I want to premise this with the fact that I never watch the Food Network. There was a point in the first year of my masters degree at Mcgill University when if I was having a really long day and desperately needed caffeine or a break I would go to Cafe ArtJava for a cinnamon tea and sit in the back and watch the LCD television screens permanently turned to the food network, and just stare in wonder at the bright colour of southern chicken or Mexican salsa for an hour. But I’ve never even seen more than two minutes of Iron Chef before exclaiming, “this is complete junk,” and changing the channel.
As I work from home from my computer, however, I sometimes trick myself into working by letting my toosh rest on my sofa in front of the television. Like background music – meant to be ignored – sometimes the food network is the best thing to have on when you have to get something done. Only if there’s absolutely nothing else on, of course, or it’s a program called Spice Goddess and they’re doing three Indian recipes in 30 minutes. The female host skips all the prep time, and she uses a lot of pre-ground spices (thus making it far inferior to my favourite podcast Poh’s Kitchen), but the videography is beautiful and I do love learning more about Indian cooking.
Except it seems this show has either such a large budget requirement or such a small following that there aren’t many episodes, because I watched this episode once with curried meatballs and then turned on the TV a few days later, happy to find that the show was back on, but it was the same episode.

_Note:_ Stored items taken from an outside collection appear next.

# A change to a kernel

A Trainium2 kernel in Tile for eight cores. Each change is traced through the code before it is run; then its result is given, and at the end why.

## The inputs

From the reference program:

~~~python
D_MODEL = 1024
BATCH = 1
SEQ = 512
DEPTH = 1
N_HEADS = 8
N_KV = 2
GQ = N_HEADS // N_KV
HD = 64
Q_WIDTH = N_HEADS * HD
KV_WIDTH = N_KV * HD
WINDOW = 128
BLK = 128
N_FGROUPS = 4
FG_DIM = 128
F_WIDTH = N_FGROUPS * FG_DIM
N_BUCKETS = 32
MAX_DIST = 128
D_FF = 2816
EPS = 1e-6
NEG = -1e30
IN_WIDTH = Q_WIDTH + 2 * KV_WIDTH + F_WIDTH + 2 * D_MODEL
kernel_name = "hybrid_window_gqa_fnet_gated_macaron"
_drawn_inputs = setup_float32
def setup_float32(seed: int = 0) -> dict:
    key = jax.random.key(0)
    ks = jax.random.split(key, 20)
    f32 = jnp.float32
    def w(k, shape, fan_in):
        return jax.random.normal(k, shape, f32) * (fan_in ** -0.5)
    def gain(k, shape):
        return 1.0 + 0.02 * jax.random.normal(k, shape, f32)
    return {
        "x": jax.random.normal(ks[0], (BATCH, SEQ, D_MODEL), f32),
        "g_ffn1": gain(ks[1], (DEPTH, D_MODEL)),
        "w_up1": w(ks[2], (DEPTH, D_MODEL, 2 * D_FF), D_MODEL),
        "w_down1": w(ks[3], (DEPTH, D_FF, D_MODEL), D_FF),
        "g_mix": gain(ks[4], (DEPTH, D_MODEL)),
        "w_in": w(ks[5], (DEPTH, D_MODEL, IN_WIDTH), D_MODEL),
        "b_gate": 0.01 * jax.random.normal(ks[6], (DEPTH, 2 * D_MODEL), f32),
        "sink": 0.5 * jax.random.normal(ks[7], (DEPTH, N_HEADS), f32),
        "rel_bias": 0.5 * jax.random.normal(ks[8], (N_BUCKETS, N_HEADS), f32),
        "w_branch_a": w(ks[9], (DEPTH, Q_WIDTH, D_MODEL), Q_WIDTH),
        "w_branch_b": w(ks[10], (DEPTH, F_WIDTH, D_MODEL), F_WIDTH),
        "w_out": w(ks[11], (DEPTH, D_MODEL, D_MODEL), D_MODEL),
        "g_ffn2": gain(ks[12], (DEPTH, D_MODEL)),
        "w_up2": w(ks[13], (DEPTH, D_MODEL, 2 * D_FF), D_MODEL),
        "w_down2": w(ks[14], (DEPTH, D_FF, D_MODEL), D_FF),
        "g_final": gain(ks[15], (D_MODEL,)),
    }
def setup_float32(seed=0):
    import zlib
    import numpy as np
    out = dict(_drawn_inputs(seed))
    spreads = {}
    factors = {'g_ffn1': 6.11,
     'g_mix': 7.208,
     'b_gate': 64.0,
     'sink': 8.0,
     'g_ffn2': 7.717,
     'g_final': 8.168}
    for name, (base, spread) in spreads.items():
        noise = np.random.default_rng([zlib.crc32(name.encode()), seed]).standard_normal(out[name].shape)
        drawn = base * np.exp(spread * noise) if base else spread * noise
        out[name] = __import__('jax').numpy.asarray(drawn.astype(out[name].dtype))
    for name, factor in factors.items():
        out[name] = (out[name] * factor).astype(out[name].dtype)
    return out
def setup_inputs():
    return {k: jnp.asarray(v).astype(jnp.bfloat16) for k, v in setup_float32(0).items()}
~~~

The second time was the push I needed to try her recipe for beef meatballs. Except that she mentioned that growing up her family was vegetarian and had made it with grated turnip or zucchini, and I happened to have a giant turnip sitting in my fridge, slowly dying.
Coincidence? Karma? Dharma?
Convenient, either way.
So you can make this with ground meat or poultry but you can also make it a whole lot lighter with turnip or zucchini. The turnip is okay. the zucchini would be better but it seems like a waste of zucchini or summer squash since they’re so expensive and the tamarind-fennel tomato sauce is very overpowering. It’s a great use of tomato, though, and over noodles could even be called almost slightly Italian. Heck, you could make it with zucchini noodles for a hilarious vegetarian restaurant joke of a meal. I probably would…
Reasons to make this with meat:
1. It’s easier. Meat comes pre-ground in packages. Turnips do not. God forbid all you have is a cheese grater. You’ll be swearing and sweating by the end of it.
2. Meat has more flavour. Fat = flavour
Reasons to make this without meat:
1. You have a giant turnip sitting in your fridge
2. You’re vegetarian
3. Turnips are less expensive and more sustainable than meat
Your choice.
Here’s the recipe adapted from the Food Channel website:
Ingredients
For the Meatballs:
1 turnip, grated (or zucchini, or 1 lb ground meat). This takes forever. Sorry. If you end up doing this recipe regularly think of investing in a mandoline.
1/4 cup bread crumbs
2 tablespoons tamarind pulp (a 2″ square lump of tamarind soaked in 1 cup very hot water for 30 minutes, then pressed through a fine-mesh sieve)
1 tablespoon dried oregano (oregano is weird in an Indian recipe but there are so many spices already and most non-Indian people wouldn’t know or taste the difference)
1 teaspoon fennel seeds
1 teaspoon crushed coriander seeds
1 teaspoon salt (all 1 tsp of it since I took the cheese out of the recipe)
1 egg
1 tablespoon grapeseed oil (or any other oil with a high smoking temperature – hazelnut, sunflower, safflower, not olive oil)
For the sauce:
1 tablespoon oil (use the same oil as above)
2 tablespoons chopped fresh garlic
1 green chile, minced
3 bay leaves (that’s a whole lot of bay leaves…)
1 tablespoon garam masala (either homemade or store-bought, as she recommends in the epsidoe for convenience. I shake my head at store-bought, but just don’t tell me if you do it and we can still be friends)
1 tablespoon dried oregano (again, weird)
1 teaspoon turmeric
1/4 tsp salt
Punch of black pepper
2 tablespoons tamarind pulp (there should be enough from above. Freeze extra for later use)
4 plum tomatoes, chopped (just don’t use Mexican tomatoes that taste like water…)
1 cup red wine (this is very French, not Indian, but it makes the entire house smell like amazing fusion. Choose a bordeaux with a rich, full body to make it feel luxurious, or go with a lighter Burgundy or pinot noir to complement the spices. None of that really matters, though. Just use a red wine you’ll be happy to drink the rest of)
How to do it:
1. Using the same large frying pan add the second tbsp of oil and scrape any turnip bits from the bottom of the pan.